Tilt Brush is the piece of software that convinced me to pre-order the HTC Vive. I placed my pre-order believing this software from Google to be the first example of a soon-to-be-very-large subset of VR experiences — creativity tools. I’ve been using it on a Vive Pre for the last few days and it’s pretty clear the software will introduce a great many people to the idea that VR can be used for more than just entertainment or education.
Tilt Brush costs $30 but is bundled with Vive pre-orders.
Tilt Brush can unleash human creativity
The software teaches each new user the basic functions — sketch with one hand and access tools on the other. I haven’t seen anyone unable to figure it out and I know some fairly tech-phobic people. Drew Skillman and Patrick Hackett started building Tilt Brush relatively early on during VR’s renaissance.
Here’s what an early version looked like:
https://www.youtube.com/watch?v=uFWw6hGIKmc
Skillman and Hackett took their talents to Google and the software they were working on flourished. Now it may be the first consumer VR creation platform for tracked hand controllers. Bundled free with Vive pre-orders, the software lets Vive-equipped creators sketch out a kind of 3D sculpture across a room.
A spectator mode shows others in the room what someone inside Tilt Brush sees. Hook up spectator mode to a streaming service like Twitch and a potentially global audience could watch you make things live. Spectators see an outline of your head-mounted display and controllers moving through space. This simple avatar seems to come to life when it’s animated by real-life head and hand movements. You could play a game of Pictionary with friends or take requests over the Internet for a live interactive art show. Talk to your viewers using a microphone.
Works you make in Tilt Brush can be shared as GIFs or screenshots for traditional consumption on social media. You can also save a sketch and let someone else put on the headset to see the making-of. After a fast-forward replay of the artwork coming together, the new artist can take the artwork in a different direction.

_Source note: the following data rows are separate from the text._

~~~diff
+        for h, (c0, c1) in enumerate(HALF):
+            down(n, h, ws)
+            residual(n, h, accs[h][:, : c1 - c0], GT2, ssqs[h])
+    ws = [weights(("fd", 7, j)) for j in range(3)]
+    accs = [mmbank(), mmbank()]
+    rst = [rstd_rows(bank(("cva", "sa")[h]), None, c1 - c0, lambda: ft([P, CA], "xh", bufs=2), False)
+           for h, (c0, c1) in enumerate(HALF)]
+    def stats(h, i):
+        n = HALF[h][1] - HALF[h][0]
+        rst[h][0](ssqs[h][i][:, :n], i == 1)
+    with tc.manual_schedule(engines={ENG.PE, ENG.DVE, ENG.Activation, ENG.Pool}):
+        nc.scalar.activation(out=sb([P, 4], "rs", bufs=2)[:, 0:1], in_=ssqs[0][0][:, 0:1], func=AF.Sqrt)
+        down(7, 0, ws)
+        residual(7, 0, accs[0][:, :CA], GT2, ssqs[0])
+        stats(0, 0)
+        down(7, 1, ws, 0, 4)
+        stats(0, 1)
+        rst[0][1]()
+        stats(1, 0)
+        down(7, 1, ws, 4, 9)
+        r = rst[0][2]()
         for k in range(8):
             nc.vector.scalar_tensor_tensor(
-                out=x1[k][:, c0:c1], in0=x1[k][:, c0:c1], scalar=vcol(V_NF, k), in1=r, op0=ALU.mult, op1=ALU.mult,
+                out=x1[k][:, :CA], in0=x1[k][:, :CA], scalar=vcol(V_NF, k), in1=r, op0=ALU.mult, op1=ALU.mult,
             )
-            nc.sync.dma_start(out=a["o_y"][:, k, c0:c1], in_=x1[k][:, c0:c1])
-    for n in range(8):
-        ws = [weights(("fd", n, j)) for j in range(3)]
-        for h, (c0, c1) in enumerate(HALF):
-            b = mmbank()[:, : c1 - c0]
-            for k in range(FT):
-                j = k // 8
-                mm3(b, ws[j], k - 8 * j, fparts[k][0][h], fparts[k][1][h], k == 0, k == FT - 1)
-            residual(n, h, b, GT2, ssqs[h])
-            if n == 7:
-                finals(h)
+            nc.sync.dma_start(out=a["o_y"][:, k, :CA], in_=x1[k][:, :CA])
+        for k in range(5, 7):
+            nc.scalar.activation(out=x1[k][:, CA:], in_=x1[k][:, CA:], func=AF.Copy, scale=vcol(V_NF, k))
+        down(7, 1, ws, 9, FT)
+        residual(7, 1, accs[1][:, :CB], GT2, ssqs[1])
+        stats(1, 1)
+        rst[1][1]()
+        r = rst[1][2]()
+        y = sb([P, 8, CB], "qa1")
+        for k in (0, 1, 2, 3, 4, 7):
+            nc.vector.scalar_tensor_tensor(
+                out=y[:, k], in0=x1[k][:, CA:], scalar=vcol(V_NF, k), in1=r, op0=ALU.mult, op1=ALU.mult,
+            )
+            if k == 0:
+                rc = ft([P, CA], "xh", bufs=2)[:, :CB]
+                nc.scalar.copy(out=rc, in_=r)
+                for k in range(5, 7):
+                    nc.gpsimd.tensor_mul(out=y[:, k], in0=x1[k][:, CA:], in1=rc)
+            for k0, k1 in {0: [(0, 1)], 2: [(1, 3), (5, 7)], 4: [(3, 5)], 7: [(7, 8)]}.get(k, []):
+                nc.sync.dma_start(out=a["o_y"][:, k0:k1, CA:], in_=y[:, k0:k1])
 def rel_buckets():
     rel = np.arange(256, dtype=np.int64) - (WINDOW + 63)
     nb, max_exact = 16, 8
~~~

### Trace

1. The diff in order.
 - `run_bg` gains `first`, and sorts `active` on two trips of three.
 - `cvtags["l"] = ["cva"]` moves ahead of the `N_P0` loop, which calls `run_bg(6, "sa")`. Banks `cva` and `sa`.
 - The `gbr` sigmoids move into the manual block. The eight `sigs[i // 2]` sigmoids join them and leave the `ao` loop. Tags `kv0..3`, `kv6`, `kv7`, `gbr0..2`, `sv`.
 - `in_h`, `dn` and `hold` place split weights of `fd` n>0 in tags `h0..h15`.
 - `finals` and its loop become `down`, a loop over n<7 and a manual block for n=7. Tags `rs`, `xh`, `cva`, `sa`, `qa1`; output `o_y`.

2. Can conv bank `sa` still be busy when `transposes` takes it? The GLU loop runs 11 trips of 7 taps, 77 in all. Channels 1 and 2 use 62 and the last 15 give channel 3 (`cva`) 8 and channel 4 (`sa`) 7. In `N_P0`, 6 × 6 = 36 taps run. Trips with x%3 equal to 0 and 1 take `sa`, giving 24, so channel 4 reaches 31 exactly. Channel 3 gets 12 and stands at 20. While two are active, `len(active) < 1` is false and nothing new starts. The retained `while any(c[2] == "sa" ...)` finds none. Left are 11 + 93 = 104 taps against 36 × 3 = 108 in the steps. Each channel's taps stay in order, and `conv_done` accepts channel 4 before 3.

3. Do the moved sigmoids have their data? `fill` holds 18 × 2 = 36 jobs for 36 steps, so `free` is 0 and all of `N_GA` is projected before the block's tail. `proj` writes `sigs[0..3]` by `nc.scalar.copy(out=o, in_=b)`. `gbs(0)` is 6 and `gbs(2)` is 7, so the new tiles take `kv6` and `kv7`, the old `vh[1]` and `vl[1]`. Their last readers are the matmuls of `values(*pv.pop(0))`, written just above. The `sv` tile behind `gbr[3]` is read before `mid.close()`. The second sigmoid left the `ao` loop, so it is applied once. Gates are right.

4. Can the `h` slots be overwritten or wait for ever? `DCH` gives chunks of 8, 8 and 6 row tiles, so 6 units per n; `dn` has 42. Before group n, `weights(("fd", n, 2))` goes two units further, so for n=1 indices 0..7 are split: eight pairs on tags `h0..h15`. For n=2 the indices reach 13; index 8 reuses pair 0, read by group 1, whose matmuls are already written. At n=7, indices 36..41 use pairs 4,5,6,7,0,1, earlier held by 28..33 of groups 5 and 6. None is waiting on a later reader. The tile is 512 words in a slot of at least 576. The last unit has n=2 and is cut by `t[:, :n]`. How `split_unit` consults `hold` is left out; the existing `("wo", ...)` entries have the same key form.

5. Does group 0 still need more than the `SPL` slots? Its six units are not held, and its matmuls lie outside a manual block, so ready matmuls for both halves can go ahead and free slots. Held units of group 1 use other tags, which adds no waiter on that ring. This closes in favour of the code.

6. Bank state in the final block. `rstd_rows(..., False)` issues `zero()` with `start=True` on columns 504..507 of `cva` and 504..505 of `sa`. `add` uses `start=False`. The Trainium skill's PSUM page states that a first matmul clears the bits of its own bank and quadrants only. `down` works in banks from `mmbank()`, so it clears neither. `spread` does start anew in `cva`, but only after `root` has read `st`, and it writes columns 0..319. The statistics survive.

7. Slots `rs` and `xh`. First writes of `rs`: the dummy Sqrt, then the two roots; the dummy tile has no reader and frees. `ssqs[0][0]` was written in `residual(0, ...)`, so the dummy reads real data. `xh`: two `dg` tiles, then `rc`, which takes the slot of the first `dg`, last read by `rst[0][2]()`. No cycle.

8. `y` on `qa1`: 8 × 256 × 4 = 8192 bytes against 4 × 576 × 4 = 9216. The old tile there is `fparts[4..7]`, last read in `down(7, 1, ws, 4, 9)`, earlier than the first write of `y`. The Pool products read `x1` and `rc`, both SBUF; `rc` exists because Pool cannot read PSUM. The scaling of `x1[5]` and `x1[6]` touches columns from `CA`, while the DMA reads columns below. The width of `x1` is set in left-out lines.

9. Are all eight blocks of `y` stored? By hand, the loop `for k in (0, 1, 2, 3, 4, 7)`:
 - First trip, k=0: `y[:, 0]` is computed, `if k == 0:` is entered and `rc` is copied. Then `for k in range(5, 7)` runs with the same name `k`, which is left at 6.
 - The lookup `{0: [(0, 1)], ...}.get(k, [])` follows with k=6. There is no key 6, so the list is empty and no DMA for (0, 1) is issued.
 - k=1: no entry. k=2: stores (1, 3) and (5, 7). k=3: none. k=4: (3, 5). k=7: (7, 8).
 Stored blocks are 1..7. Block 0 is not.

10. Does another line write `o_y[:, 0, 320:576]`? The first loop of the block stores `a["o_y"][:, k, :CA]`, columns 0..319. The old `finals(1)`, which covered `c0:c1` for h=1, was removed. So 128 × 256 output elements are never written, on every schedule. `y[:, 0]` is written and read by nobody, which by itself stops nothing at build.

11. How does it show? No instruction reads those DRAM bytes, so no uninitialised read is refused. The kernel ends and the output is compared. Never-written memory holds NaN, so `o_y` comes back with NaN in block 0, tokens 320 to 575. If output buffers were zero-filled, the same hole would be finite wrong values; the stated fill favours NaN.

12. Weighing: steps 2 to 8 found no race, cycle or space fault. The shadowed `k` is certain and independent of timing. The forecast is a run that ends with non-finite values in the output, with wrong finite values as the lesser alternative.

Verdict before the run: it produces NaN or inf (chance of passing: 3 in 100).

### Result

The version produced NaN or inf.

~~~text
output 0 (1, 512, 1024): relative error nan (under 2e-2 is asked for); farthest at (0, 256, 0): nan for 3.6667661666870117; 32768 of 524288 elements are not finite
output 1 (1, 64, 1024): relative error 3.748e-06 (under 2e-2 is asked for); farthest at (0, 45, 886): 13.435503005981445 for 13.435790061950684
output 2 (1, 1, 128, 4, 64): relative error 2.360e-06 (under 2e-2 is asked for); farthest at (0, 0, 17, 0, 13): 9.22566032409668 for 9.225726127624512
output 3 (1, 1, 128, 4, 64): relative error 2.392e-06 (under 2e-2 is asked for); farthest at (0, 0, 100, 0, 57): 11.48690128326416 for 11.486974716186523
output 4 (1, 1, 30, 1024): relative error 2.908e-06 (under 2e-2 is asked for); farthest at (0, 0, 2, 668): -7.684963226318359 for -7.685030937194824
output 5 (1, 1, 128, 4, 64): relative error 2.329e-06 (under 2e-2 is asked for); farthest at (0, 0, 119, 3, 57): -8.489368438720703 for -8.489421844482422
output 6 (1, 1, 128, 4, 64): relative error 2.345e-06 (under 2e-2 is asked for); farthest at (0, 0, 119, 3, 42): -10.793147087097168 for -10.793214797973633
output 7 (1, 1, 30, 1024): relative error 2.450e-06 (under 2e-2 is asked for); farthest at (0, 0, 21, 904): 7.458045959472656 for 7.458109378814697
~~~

Eye of Sauron in @tiltbrush by @jcrisalli pic.twitter.com/bLIX3R0Fxe
— Ian Hamilton (@hmltn) March 31, 2016
Wormhole creation in @tiltbrush tonight. pic.twitter.com/isbbJ6cQln
— Ian Hamilton (@hmltn) March 31, 2016
With enough talent, or practice, you could produce breathtaking works of art. Or just play a game of Pictionary. It’s up to you. Using the built-in spectator mode, it’s very likely people will come up with some very cool ways to do something fun with Tilt Brush.
Making tools so people can create stuff while immersed in VR is being explored by a lot of companies, including Facebook (Oculus Medium, Quill), Google, toolset makers Unity and Epic Games, and a host of startups.

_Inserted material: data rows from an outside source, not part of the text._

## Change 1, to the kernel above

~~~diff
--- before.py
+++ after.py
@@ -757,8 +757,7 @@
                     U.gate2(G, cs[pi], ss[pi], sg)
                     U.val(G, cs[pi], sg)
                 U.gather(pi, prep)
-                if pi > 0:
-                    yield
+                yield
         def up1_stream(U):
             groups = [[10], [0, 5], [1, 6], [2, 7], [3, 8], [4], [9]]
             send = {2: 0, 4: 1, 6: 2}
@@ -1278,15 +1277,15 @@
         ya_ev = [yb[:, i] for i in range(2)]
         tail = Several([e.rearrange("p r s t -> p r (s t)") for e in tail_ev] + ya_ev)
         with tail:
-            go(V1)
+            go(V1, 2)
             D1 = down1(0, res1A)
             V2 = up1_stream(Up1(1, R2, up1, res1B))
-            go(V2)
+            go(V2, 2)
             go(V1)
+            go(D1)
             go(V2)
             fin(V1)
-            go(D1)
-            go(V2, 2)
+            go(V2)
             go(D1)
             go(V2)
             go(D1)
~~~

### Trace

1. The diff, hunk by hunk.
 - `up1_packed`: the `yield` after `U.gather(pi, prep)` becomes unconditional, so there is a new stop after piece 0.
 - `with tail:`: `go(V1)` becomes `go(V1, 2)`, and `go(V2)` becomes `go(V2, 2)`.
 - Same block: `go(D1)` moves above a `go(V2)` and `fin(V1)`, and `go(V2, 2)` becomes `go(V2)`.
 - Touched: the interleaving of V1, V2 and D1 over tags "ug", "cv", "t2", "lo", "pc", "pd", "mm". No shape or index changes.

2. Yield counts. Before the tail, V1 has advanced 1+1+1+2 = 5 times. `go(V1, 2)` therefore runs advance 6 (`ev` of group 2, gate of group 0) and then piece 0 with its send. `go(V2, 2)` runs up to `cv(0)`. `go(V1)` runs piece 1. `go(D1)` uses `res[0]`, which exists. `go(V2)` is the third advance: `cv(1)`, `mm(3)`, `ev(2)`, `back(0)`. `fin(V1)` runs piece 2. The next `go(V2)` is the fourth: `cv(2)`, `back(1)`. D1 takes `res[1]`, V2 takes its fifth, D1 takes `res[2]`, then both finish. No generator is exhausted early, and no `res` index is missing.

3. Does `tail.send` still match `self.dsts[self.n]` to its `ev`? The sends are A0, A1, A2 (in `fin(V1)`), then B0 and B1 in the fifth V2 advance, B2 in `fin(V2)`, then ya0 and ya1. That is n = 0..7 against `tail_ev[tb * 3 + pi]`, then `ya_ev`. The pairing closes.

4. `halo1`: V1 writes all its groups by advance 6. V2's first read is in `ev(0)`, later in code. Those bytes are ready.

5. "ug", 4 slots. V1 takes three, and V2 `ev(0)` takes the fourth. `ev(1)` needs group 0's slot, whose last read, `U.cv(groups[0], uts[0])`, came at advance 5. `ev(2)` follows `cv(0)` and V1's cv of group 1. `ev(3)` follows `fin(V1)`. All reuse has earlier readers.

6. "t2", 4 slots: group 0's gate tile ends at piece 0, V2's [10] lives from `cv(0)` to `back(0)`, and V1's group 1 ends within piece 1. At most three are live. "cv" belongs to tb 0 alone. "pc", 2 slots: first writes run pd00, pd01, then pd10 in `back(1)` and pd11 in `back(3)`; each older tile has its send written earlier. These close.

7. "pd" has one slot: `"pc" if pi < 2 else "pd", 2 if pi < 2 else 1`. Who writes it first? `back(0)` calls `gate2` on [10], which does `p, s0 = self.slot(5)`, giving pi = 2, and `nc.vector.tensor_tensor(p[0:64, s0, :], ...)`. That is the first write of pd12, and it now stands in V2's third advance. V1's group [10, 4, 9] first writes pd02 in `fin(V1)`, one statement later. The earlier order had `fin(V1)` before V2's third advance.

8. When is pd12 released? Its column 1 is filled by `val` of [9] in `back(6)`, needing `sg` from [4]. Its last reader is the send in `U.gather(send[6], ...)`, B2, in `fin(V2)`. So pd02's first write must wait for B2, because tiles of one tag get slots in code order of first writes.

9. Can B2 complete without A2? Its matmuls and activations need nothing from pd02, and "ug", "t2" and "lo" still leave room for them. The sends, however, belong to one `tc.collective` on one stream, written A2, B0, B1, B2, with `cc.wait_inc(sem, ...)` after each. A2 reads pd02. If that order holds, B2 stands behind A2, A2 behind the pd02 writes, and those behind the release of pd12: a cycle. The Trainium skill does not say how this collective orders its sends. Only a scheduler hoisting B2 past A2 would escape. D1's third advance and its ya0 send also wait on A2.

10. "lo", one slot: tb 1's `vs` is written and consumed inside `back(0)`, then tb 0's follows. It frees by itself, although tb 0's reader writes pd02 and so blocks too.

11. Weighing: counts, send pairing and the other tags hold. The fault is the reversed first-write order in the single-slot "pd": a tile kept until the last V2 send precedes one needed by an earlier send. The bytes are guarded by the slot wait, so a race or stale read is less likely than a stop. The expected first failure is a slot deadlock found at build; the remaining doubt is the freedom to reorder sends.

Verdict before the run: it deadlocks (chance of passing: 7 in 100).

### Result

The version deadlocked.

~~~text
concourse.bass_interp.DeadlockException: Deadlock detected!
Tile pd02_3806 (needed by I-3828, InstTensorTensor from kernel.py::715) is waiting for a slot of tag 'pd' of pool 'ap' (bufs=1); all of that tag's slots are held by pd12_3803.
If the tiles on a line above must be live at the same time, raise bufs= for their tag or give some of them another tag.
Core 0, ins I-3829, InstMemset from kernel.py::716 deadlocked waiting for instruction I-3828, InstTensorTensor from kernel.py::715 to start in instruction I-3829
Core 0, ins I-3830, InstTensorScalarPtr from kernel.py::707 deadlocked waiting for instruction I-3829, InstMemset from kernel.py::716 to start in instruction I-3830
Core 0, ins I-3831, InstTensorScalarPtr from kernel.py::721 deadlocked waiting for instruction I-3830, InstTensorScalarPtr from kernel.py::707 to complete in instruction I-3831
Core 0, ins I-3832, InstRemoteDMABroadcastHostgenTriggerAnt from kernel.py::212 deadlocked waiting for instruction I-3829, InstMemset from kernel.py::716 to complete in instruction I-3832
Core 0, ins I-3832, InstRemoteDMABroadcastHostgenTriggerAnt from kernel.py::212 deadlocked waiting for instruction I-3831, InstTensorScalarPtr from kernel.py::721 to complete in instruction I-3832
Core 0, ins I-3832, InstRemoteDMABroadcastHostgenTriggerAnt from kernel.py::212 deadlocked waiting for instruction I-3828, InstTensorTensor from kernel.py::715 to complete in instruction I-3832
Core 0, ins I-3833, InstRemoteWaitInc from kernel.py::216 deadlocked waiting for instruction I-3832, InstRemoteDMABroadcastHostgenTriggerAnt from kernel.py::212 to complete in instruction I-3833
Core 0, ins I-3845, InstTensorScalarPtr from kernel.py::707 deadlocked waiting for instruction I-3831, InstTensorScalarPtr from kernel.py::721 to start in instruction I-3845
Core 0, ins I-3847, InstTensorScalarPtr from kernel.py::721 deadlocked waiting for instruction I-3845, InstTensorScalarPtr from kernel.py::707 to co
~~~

It’s still very early days, but this first public version of Tilt Brush lays the foundation for a new class of art and creativity tool. So far, only a small number of people — most of them game developers — had access to Tilt Brush prior to the consumer launch of the HTC Vive. Now it’s time to see what happens when many thousands of people get their hands on this software.
Every great computing platform needs creativity tools like Microsoft Paint and Adobe Photoshop, and Tilt Brush is the first of its kind for VR. I think the next few months are going to surprise even Skillman and Hackett when they see the ways people will use this kind of creativity tool.